What makes this database so great?

Homepage of the 1980s Culture and Society database, featuring an image of Margaret Thatcher, Ronald Reagan and various other people.

The 1980s were a time of political upheaval and dramatic social change. Activists protested the threat of nuclear war and the rise of the Conservative Thatcher and Reagan administrations. Consumerism thrived in the West, with an increase in fast fashion and the boom of new leisure technology products.

The AM 1980s Culture and Society database brings these ’80s themes to life through materials such as news footage, photographs, zines and oral histories. Contributing sources include grassroots organisations, national archives and government offices across Australia, the United Kingdom, United States and Canada.

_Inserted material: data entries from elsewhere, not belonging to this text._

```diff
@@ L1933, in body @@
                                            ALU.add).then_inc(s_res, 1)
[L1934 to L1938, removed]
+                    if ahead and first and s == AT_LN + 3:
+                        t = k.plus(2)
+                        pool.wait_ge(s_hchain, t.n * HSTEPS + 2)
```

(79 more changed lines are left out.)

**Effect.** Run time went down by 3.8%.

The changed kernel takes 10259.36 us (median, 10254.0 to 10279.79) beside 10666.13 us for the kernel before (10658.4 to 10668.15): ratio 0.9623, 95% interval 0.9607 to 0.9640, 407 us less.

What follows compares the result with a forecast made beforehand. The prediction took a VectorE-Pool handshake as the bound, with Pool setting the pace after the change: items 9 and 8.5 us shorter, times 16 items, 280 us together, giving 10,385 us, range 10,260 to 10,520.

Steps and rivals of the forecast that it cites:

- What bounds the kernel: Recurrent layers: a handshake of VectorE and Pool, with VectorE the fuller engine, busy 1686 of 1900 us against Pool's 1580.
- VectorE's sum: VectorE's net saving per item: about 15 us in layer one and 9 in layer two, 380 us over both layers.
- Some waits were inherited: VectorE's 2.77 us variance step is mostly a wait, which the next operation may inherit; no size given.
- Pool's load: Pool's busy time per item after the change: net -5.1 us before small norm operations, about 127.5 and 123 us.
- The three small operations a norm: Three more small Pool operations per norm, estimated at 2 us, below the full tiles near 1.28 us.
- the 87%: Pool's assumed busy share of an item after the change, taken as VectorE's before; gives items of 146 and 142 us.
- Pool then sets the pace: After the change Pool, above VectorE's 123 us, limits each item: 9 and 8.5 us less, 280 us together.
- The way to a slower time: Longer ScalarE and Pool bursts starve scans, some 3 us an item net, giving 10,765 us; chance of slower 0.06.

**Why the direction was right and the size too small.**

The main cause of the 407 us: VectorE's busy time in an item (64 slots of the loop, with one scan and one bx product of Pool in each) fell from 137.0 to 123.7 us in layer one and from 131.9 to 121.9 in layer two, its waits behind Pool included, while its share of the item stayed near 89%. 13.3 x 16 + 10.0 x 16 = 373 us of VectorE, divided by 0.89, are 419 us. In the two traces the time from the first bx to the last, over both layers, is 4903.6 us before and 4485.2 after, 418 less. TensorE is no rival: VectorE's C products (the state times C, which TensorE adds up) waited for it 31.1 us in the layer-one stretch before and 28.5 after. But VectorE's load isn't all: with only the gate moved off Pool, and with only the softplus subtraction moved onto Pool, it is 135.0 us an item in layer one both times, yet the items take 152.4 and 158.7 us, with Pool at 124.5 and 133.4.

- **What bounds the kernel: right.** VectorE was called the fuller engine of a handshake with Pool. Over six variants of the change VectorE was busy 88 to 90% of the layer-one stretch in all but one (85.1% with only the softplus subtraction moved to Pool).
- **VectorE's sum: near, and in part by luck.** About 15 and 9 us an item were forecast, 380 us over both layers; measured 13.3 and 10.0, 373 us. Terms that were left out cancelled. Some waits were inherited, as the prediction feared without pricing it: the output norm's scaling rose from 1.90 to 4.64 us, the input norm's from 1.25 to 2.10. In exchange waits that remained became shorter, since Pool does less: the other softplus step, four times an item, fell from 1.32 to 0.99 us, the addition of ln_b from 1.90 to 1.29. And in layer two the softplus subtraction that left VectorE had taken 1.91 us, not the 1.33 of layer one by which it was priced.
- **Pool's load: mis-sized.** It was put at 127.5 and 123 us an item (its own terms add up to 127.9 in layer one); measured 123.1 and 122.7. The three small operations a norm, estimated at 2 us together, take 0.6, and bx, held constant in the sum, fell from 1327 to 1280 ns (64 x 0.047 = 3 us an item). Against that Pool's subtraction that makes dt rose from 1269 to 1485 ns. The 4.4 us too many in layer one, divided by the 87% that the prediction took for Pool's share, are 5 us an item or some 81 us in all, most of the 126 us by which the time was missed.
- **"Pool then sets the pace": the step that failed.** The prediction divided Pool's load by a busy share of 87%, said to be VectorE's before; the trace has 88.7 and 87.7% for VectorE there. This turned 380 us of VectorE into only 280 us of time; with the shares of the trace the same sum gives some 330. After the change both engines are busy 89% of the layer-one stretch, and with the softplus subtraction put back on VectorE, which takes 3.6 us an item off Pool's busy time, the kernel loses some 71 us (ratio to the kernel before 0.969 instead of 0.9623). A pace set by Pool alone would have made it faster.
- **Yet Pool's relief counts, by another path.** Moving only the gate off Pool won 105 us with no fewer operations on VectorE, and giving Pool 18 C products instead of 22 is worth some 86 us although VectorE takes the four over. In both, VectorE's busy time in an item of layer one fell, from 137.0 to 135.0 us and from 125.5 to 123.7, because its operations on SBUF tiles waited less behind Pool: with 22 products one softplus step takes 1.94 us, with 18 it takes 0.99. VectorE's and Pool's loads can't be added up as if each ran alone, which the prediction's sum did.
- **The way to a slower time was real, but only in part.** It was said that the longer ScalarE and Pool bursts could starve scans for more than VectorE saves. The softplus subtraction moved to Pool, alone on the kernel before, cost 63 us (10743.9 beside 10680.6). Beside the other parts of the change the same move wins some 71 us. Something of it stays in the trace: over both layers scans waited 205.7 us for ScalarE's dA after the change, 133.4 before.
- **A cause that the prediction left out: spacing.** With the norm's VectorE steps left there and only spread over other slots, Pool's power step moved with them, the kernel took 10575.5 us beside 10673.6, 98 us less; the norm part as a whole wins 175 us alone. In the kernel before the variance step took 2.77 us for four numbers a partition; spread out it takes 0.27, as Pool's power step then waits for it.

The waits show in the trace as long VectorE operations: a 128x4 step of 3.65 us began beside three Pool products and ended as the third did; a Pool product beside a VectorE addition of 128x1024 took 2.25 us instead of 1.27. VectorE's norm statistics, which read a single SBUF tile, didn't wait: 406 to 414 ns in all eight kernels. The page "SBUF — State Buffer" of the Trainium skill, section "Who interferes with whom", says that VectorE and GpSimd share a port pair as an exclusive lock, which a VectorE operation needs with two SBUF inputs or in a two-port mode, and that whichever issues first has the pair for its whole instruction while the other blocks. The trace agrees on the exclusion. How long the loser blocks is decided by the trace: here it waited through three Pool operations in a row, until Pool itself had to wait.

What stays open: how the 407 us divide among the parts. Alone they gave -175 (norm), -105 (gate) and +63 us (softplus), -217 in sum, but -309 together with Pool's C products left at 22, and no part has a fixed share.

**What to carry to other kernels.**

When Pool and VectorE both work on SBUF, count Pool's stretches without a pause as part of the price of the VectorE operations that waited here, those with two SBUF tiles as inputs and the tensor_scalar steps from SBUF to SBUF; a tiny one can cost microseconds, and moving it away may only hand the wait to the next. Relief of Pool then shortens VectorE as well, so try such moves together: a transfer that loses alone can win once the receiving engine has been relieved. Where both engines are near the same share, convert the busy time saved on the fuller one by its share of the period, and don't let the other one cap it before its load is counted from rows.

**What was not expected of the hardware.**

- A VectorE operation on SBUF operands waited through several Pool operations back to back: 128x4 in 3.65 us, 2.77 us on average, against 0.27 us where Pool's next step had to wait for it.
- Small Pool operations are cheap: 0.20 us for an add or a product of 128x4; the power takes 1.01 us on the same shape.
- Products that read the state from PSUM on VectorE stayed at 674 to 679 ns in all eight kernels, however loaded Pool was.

Many periodicals, zines and other materials are authored by and produced for marginalised communities or particular subcultures. The database collection ensures that otherwise difficult to locate archival material is accessible to anyone researching the social history of this defining decade, as well as those wanting to revisit the 1980s to make nostalgic connections with their past.


Highlights

Indigenous rights

Throughout the 1980s, Indigenous Australians fought hard to raise awareness for issues affecting them. In 1983, the Aboriginal Land Rights Act recognised dispossession and displacement of Indigenous Australians. Uluru was handed back to its traditional owners in 1985. The Royal Commission into Aboriginal Deaths in Custody was set up by Prime Minister Bob Hawke in 1987, and masses of people protested Bicentenary celebrations on Australia Day 1988.1

red black and yellow sticker design bearing phrases 'White Australia has a black history' and 'Don't Celebrate 1988'.

1988 Bicentenary protest sticker, Political ephemera relating to Australian Bicentenary, State Library Victoria.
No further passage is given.